A foreign political analyst said the agreement appears to signal a break in the post-electoral impasse.

“That’s a great step forward,” he said. “That ought to help an awful lot.”

But the analyst added that the volatile politics of this Caribbean country are hard to predict.

“There are great possibilities for a really severe crisis and violence,” he said.

A 1965 political crisis in the Dominican Republic led to civil war and U.S. military intervention. There has been no violence this week, but political tension has been high.

To prevent the broadcast of any inflammatory information, the Electoral Board has controlled radio and television programming. Broadcast news programs have been banned. In the information vacuum, false rumors have spread that electoral officials and politicians were arrested, that the acting chairman of the Electoral Board was preparing a fraud, that the armed forces were taking over the Electoral Board, that senior officers were planning a military coup.

Civic groups, businessmen and others have published newspaper notices calling for calm and for a “civilized” solution to the crisis.
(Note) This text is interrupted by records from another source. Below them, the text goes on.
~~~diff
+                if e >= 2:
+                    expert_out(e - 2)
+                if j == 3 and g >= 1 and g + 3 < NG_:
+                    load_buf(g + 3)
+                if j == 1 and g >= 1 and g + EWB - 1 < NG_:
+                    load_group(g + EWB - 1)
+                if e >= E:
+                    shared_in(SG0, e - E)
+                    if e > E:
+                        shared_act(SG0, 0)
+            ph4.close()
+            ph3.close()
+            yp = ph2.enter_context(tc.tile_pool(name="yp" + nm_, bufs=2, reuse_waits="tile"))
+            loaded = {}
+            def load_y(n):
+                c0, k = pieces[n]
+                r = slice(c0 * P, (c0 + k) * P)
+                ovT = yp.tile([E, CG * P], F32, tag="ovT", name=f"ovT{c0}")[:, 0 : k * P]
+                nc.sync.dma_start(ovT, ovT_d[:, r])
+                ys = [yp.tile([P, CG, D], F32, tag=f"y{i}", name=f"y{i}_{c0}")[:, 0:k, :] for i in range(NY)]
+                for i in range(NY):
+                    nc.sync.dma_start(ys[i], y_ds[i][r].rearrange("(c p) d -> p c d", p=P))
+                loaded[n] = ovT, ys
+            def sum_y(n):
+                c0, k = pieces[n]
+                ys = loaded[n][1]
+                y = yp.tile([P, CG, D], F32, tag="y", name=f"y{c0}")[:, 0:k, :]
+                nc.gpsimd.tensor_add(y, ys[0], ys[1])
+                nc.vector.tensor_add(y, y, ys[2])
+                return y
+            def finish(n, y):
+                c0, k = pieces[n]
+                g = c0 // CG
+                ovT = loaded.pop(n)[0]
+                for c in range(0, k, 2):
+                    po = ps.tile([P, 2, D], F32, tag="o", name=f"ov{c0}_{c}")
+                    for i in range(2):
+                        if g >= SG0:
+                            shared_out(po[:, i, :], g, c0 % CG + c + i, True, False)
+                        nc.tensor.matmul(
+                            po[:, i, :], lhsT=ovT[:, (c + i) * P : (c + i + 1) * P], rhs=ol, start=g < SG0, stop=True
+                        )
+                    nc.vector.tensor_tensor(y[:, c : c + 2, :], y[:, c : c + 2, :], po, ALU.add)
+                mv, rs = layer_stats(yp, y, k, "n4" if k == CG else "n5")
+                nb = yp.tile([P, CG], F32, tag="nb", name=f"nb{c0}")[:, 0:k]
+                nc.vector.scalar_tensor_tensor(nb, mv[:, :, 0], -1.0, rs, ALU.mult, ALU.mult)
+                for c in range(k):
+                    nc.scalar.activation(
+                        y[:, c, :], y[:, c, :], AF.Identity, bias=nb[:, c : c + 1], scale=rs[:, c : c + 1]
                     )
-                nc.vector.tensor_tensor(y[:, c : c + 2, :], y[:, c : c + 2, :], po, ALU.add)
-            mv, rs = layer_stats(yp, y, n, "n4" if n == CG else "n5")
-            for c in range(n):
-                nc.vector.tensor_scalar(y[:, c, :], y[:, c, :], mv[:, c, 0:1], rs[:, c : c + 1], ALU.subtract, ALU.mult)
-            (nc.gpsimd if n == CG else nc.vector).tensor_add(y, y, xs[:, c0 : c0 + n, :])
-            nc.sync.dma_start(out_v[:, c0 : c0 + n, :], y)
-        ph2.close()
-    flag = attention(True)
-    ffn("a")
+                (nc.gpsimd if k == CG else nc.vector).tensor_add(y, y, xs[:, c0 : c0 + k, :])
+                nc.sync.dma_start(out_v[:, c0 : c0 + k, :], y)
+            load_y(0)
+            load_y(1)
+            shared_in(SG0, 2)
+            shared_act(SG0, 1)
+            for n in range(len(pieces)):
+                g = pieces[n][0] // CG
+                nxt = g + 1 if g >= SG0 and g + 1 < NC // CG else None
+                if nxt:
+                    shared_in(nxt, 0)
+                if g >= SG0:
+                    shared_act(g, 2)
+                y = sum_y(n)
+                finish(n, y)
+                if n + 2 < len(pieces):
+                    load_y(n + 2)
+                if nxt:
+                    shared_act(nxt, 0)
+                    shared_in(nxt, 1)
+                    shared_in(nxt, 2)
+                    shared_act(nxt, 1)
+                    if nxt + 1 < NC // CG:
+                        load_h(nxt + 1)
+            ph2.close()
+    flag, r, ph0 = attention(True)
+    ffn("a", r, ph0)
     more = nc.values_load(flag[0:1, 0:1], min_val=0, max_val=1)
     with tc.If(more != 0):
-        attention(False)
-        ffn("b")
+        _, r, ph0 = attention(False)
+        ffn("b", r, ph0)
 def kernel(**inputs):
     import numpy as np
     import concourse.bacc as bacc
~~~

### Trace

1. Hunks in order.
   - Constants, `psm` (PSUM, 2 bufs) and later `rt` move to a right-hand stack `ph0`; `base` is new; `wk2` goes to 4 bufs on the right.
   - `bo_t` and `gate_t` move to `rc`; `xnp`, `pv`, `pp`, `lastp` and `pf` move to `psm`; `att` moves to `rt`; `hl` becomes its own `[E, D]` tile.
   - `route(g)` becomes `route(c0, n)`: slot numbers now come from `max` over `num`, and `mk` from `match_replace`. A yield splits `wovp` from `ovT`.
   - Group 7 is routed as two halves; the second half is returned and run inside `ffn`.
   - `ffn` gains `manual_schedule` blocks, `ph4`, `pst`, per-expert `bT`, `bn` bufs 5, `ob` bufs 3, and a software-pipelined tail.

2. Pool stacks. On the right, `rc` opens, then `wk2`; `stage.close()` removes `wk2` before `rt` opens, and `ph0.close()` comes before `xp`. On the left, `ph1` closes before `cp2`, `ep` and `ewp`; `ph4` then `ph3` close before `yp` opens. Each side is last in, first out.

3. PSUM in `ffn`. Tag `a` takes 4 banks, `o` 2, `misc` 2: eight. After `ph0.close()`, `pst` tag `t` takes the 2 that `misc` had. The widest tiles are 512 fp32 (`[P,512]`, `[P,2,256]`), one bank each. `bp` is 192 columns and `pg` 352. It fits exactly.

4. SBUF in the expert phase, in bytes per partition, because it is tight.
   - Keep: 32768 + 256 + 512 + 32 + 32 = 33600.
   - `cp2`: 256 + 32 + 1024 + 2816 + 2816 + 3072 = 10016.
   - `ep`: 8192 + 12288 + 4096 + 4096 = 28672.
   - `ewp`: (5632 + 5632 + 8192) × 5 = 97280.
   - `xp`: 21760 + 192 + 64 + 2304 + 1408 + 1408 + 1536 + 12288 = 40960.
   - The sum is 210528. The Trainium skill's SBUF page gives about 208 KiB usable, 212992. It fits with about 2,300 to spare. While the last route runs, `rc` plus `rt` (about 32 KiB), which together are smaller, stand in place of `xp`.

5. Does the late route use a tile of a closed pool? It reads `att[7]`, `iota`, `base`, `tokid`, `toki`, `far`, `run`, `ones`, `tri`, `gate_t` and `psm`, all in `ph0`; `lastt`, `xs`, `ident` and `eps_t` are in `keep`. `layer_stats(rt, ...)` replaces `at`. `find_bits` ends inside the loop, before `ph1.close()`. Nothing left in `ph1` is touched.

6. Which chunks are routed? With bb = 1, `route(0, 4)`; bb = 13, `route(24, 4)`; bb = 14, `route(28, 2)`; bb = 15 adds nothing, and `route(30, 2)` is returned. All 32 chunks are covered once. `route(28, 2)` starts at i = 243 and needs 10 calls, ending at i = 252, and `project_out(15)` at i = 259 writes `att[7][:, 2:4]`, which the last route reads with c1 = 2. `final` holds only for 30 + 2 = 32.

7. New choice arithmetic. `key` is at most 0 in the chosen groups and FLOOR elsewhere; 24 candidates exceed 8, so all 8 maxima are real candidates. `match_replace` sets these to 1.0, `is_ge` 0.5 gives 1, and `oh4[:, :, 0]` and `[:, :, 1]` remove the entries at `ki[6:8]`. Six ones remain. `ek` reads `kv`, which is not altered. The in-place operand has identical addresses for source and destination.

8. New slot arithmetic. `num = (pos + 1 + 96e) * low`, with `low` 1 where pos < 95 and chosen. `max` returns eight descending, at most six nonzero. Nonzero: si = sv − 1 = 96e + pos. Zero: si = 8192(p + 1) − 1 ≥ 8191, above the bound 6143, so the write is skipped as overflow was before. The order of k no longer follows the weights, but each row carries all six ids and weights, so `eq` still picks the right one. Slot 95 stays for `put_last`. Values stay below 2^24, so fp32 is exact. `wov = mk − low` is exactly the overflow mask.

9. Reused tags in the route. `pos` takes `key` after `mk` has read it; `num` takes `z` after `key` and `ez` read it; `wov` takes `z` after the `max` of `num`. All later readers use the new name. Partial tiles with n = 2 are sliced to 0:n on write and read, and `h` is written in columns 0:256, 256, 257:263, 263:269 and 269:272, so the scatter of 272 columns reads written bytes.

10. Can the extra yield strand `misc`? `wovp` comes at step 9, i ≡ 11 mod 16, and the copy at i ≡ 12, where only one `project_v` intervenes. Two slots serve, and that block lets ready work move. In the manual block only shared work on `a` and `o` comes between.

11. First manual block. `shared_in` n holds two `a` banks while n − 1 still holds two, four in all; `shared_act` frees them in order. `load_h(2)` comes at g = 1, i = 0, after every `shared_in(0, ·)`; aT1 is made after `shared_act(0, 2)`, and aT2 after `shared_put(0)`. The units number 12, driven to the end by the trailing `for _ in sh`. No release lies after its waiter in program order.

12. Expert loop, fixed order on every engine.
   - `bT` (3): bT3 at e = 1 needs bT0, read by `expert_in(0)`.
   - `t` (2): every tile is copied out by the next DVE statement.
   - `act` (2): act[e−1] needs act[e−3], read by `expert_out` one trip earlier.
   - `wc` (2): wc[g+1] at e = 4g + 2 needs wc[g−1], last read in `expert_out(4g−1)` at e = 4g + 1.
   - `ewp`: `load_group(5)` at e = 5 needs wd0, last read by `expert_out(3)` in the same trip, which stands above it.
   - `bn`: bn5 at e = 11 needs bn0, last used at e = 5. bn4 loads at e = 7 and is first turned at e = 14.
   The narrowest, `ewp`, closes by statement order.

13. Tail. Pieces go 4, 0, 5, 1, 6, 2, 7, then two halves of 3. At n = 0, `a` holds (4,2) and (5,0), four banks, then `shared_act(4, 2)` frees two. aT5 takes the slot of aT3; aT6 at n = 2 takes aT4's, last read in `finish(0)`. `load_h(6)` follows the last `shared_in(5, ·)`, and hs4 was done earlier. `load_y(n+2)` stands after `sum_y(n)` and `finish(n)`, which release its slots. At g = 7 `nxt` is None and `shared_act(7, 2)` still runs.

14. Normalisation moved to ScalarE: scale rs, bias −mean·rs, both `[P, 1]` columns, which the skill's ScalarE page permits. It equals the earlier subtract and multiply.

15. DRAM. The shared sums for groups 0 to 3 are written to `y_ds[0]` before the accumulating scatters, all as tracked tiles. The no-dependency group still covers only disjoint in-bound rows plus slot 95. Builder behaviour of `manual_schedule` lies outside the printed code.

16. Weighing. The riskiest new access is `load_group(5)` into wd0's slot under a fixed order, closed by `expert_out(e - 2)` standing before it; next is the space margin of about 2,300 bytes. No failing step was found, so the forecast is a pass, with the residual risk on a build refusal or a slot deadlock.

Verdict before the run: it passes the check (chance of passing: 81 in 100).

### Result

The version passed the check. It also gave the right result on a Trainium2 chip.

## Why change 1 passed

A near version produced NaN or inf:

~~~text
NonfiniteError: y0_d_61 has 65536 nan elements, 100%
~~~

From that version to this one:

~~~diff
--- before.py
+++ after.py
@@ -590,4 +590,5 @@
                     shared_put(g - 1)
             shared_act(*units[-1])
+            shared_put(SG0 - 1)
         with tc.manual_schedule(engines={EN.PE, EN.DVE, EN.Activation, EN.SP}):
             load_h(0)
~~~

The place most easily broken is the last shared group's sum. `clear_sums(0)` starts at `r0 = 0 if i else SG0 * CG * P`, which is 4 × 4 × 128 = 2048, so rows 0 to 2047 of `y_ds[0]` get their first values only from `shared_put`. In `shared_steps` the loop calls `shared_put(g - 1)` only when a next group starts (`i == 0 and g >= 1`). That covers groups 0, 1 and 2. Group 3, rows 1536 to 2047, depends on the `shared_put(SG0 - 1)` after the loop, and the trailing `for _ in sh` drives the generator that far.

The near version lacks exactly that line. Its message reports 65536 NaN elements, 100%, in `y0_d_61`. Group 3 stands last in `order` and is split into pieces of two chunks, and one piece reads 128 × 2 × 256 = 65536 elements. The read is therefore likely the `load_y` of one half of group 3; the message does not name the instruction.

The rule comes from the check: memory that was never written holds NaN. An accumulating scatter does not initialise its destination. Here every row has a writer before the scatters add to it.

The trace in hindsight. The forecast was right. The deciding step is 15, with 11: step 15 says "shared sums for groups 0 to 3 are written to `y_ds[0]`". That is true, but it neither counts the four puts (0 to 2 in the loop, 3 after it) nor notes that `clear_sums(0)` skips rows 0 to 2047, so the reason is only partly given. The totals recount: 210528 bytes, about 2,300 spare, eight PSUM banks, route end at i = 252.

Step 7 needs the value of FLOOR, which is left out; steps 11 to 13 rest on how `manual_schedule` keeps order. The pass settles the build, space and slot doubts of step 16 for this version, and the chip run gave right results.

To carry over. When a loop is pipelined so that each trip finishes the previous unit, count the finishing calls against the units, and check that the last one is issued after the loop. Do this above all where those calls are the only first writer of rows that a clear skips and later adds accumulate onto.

For the first day after last Friday’s elections, things went smoothly enough. Balaguer and Majluta were running neck and neck as voting returns mounted slowly. But on Sunday, after Balaguer pulled ahead in the count, the Central Electoral Board stopped compiling returns. That night, Majluta protested that the returns were “adulterated” by irregularities. Angrily claiming he had won, he called for a full review of all poll reports and demanded the removal of two members of the Electoral Board.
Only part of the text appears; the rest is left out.